Azure Data Lake Storage / Blob

Authentication is selected based on the property keys present (io/gocloud/azure.go):

Shared key: both adls.auth.shared-key.account.name and adls.auth.shared-key.account.key set.
Per-host SAS token: adls.sas-token.<hostname> (prefix-matched against the storage account host).
Per-host connection string: adls.connection-string.<hostname>.
Managed identity: adls.auth.managed-identity.enabled set to a truthy value.

Tuning properties:

Key (constant)	Purpose
`adls.auth.shared-key.account.name` (`io.ADLSSharedKeyAccountName`)	Account name.
`adls.auth.shared-key.account.key` (`io.ADLSSharedKeyAccountKey`)	Account key.
`adls.sas-token.<host>` (prefix `io.ADLSSasTokenPrefix`)	Per-host SAS token.
`adls.connection-string.<host>` (prefix `io.ADLSConnectionStringPrefix`)	Per-host connection string.
`adls.client-id` (`io.ADLSClientID`)	Client/application ID for AAD auth.
`adls.endpoint` (`io.ADLSEndpoint`)	Storage domain (e.g. `blob.core.windows.net`).
`adls.protocol` (`io.ADLSProtocol`)	`http` or `https`.
`adls.auth.managed-identity.enabled` (`io.ADLSManagedIdentityEnabled`)	Enable Azure Managed Identity auth.

Environment variables

iceberg-go reads only a small set of environment variables directly. AWS / GCP / Azure credentials flow through the respective SDKs, not through iceberg-go-defined env vars.

Variable	Purpose	Read at
`GOICEBERG_HOME`	Directory containing `.iceberg-go.yaml`. Defaults to the user's home directory.	`config/config.go:87`
`ICEBERG_SQL_DEBUG`	SQL catalog query logging - `1` (failed queries), `2` (all queries).	`catalog/sql/sql.go:206`
`AWS_S3_ENDPOINT`	Fallback S3 endpoint when `s3.endpoint` is unset.	`io/gocloud/s3.go:193`

There is no PYICEBERG_*-style env var convention. Use the YAML config file or pass iceberg.Properties to overrides programmatically.

Concurrency

Setting	Source	Effect
`max-workers` in `~/.iceberg-go.yaml` (`config.EnvConfig.MaxWorkers`)	YAML config	Worker pool size used by parallel column writes, snapshot producers, scan plan, equality-delete writers. Default `5`.
`WithMaxConcurrency(n int) ScanOption`	Code (`table.WithMaxConcurrency`)	Per-scan override. `WitMaxConcurrency` (missing `h`) remains as a deprecated alias.
`WithMaxWriteWorkers(n int)`	Code (per-write API on `WriteRecords`)	Per-write override of the worker count.
`WithClusteredWrite()`	Code (per-write API on `WriteRecords`)	Forces single-threaded writes. Mutually exclusive with `WithMaxWriteWorkers`.

Pluggability

Two registries are user-extensible. The third (LocationProvider) is currently informational.

IO scheme registry

import (
    "context"
    "net/url"

    "github.com/apache/iceberg-go/io"
)

func init() {
    io.Register("myfs", func(ctx context.Context, parsed *url.URL, props map[string]string) (io.IO, error) {
        return newMyFS(parsed, props)
    })
}

io.Register panics on nil factory or duplicate scheme. Built-in schemes: file, "" (the empty scheme). Cloud schemes (s3, gs, abfs, etc.) are registered by io/gocloud only when its package is blank-imported.

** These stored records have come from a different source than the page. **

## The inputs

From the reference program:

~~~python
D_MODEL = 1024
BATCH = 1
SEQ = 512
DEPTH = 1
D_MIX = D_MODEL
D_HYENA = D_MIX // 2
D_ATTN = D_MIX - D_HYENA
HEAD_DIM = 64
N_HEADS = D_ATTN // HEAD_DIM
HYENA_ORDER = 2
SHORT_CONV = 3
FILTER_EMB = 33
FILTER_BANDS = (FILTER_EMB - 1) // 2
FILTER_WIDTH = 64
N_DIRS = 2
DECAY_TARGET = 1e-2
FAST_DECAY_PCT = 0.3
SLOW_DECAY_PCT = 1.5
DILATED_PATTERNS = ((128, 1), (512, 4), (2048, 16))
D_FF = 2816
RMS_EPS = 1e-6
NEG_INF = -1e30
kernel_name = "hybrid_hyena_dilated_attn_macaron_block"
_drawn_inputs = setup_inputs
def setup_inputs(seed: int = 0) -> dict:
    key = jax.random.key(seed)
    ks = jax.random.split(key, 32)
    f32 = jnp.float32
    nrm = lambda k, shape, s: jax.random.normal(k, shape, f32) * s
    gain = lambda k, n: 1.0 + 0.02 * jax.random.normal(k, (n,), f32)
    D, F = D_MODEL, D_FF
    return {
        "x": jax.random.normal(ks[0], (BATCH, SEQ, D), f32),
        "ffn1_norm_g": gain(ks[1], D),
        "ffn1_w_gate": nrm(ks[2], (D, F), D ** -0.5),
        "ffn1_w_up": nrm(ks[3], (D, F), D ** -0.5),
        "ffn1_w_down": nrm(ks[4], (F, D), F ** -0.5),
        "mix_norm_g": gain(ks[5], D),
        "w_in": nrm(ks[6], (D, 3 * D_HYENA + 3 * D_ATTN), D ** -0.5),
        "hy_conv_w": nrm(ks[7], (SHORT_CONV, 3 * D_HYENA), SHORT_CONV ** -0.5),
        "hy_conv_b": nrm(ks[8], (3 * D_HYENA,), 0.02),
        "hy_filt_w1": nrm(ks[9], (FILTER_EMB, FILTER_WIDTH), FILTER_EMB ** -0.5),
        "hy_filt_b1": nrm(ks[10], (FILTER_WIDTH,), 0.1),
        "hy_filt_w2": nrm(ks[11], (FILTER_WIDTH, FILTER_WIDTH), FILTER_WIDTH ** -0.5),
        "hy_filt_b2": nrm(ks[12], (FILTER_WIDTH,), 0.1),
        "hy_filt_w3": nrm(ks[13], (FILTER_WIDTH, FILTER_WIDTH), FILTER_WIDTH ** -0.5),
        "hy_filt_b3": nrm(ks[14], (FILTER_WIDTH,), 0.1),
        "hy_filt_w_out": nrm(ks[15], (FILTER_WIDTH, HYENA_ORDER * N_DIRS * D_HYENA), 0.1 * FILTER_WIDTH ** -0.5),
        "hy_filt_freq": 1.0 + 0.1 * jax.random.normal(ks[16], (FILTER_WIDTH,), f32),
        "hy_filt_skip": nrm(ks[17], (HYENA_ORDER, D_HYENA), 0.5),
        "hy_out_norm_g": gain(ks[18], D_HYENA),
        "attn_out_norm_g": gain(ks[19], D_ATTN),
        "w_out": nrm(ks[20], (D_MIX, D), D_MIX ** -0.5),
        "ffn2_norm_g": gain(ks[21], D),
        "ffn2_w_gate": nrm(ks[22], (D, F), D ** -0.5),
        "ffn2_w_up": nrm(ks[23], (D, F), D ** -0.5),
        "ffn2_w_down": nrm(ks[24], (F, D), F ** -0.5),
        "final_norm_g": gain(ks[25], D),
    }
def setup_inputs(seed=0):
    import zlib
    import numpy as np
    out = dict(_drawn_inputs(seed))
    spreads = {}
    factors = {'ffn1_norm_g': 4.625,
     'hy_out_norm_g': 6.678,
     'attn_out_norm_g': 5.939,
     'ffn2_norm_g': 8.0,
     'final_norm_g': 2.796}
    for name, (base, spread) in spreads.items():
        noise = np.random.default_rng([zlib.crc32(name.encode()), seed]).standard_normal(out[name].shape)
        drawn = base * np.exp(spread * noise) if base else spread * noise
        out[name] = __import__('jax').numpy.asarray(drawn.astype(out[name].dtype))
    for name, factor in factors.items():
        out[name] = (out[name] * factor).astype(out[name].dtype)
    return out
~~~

io.GetRegisteredSchemes() returns the current scheme list; io.Unregister(scheme) removes one.

Catalog type registry

import (
    "context"

    "github.com/apache/iceberg-go"
    "github.com/apache/iceberg-go/catalog"
)

func init() {
    catalog.Register("mycatalog", catalog.RegistrarFunc(
        func(ctx context.Context, name string, props iceberg.Properties) (catalog.Catalog, error) {
            return newMyCatalog(name, props)
        },
    ))
}

After registration, catalog.Load(ctx, "default", iceberg.Properties{"type": "mycatalog", ...}) will route to the factory. Built-in types: rest, hive, glue, sql, hadoop.

catalog.GetRegisteredCatalogs() returns the current list; catalog.Unregister(catalogType) removes one.

LocationProvider

table/locations.go defines the LocationProvider interface and ships two implementations: simpleLocationProvider (default) and objectStoreLocationProvider (selected by write.object-storage.enabled = true). The provider is chosen by table properties and is not user-pluggable today.

Table write properties

Property key constants are in table/properties.go and Parquet keys in table/internal/parquet_files.go. The keys below have verified read sites in non-test code.

Format and file sizing

Key	Default	Description
`write.format.default`	`parquet`	File format used when writing data files. Read in `table/writer.go` and `table/rolling_data_writer.go`.
`write.target-file-size-bytes`	(set by writer)	Target size for newly written data files. Read in `table/arrow_utils.go` and `table/equality_delete_writer.go`.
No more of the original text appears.